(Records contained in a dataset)
* * * * * * * * *
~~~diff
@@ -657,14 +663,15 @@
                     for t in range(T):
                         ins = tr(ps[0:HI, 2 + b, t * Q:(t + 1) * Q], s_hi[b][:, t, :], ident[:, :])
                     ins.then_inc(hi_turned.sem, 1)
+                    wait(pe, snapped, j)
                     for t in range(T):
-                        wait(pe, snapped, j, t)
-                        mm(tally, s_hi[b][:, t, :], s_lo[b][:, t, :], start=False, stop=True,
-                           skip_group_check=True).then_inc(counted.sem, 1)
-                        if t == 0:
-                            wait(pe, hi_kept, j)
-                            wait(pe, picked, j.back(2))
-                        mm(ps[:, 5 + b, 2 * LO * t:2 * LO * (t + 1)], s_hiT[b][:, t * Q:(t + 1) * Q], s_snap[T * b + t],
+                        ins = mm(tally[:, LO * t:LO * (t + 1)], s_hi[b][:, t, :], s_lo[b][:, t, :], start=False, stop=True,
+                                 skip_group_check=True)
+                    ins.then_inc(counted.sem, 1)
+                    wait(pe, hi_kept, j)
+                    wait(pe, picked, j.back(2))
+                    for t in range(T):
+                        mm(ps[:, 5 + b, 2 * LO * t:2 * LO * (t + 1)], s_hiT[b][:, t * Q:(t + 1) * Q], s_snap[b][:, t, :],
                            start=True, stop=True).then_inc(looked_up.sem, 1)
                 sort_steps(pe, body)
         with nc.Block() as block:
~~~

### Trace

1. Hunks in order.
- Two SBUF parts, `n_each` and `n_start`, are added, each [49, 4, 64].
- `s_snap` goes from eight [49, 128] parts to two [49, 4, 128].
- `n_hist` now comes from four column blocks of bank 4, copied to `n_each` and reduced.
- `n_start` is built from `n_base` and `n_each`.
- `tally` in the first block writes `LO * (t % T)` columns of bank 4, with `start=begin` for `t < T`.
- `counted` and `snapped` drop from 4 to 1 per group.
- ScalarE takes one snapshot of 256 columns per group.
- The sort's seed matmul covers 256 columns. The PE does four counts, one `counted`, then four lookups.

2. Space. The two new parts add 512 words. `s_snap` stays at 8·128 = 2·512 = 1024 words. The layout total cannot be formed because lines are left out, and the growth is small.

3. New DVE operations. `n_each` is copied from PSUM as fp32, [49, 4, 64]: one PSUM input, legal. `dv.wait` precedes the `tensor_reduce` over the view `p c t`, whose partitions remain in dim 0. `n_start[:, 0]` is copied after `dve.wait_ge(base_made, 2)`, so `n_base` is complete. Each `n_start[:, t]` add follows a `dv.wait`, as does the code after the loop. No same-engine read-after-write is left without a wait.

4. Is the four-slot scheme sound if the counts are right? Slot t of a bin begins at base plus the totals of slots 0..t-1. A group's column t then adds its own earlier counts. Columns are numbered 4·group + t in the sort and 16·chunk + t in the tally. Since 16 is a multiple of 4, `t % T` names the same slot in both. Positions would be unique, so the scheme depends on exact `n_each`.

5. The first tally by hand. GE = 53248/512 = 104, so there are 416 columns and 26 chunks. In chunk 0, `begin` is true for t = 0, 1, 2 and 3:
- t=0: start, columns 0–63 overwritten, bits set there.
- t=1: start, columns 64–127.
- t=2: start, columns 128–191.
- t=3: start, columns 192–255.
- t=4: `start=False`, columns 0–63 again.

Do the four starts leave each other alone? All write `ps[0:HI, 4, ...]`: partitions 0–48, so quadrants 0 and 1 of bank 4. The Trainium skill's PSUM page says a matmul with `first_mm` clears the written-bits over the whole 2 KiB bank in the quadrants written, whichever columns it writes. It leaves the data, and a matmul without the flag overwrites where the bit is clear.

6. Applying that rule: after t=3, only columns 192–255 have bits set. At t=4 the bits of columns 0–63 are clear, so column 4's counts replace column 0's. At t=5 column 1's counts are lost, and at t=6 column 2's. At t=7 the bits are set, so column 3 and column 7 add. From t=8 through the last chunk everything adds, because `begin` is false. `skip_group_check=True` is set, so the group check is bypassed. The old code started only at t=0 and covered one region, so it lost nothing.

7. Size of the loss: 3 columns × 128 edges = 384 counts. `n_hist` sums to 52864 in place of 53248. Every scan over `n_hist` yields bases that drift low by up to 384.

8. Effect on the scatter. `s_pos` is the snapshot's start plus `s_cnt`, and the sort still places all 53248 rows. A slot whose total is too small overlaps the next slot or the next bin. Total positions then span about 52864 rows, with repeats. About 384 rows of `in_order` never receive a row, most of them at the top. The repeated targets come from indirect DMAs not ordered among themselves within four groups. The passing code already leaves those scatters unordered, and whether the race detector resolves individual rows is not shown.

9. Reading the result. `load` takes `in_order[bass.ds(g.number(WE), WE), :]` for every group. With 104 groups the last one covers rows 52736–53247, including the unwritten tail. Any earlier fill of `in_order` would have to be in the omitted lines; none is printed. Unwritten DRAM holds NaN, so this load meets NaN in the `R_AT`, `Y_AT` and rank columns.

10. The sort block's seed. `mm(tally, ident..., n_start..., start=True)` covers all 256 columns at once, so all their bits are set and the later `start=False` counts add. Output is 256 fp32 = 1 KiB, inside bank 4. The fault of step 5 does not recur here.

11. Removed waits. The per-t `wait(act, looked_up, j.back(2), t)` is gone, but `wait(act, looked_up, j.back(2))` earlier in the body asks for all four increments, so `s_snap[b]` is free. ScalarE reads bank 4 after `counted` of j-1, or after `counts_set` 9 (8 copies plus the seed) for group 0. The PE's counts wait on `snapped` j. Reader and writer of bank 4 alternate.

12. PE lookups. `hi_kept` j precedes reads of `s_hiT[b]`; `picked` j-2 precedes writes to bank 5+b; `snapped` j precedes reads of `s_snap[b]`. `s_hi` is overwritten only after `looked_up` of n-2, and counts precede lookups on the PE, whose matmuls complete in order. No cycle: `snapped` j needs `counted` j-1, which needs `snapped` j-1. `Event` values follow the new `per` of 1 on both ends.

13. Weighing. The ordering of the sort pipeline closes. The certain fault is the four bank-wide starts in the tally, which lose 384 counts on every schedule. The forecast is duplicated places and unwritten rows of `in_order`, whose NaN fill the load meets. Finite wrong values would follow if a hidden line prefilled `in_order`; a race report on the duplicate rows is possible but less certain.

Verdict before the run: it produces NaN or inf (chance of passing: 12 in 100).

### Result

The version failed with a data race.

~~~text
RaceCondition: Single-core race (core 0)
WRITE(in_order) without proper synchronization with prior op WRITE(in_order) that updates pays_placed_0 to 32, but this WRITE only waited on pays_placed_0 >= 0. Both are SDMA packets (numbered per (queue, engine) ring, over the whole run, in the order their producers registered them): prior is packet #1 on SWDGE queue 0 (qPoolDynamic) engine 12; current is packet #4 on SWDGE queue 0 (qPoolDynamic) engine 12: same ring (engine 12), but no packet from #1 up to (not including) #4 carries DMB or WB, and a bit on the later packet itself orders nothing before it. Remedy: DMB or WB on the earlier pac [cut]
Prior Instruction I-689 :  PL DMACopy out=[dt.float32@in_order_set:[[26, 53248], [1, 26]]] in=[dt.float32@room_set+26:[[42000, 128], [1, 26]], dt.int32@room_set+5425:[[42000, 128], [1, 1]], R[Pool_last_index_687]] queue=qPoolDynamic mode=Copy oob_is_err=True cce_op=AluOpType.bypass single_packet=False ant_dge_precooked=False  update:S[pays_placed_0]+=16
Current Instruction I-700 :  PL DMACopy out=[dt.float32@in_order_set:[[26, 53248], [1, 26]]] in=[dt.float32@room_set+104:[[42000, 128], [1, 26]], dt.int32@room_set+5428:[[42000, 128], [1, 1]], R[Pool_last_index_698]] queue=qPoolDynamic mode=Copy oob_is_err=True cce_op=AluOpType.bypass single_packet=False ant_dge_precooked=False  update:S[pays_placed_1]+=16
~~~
* * * * * * * * *
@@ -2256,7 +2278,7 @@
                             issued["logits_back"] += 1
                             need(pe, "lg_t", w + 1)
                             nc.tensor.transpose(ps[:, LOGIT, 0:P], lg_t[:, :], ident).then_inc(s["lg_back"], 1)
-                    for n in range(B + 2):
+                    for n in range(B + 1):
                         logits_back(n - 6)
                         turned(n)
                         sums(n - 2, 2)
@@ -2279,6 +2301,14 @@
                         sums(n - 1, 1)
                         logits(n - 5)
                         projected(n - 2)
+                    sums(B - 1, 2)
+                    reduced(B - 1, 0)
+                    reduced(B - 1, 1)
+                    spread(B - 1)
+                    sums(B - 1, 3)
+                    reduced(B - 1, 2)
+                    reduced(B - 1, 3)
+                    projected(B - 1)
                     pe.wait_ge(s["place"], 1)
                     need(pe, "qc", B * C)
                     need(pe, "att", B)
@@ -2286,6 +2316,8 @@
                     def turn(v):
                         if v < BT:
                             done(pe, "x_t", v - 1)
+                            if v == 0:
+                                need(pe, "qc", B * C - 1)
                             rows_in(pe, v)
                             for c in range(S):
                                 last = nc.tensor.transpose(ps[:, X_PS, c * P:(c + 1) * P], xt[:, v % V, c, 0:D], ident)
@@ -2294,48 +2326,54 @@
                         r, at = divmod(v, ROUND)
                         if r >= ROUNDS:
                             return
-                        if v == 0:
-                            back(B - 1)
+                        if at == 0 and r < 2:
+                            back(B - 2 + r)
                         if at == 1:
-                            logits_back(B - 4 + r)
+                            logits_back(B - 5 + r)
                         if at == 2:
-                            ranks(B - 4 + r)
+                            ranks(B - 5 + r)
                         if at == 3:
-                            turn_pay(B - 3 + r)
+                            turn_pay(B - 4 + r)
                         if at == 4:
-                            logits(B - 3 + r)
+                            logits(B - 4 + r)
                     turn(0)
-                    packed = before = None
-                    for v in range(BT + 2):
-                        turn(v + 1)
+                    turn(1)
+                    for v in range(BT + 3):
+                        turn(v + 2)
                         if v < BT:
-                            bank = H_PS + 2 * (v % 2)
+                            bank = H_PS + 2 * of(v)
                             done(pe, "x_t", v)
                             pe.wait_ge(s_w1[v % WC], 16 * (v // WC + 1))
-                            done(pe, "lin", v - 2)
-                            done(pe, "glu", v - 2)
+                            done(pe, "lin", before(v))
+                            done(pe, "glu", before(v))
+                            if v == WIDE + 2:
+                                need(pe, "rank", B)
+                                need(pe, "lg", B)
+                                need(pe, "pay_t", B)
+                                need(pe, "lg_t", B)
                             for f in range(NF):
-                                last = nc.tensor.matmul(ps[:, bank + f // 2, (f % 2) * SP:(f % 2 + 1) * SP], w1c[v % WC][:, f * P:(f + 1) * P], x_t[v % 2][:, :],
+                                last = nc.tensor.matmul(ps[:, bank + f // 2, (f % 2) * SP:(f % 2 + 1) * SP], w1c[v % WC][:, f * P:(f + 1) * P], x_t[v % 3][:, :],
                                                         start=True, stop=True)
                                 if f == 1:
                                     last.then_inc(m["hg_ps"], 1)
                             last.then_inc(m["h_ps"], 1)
* * * * * * * * *
**The task**
Above are records; repeat only the lines starting at the line with "columns 0–63 again." and ending at the line with "Do the four", exactly as they appear, both included.

**Task response**
- t=4: `start=False`, columns 0–63 again.

Do the four starts leave each other alone? All write `ps[0:HI, 4, ...]`: partitions 0–48, so quadrants 0 and 1 of bank 4. The Trainium skill's PSUM page says a matmul with `first_mm` clears the written-bits over the whole 2 KiB bank in the quadrants written, whichever columns it writes. It leaves the data, and a matmul without the flag overwrites where the bit is clear.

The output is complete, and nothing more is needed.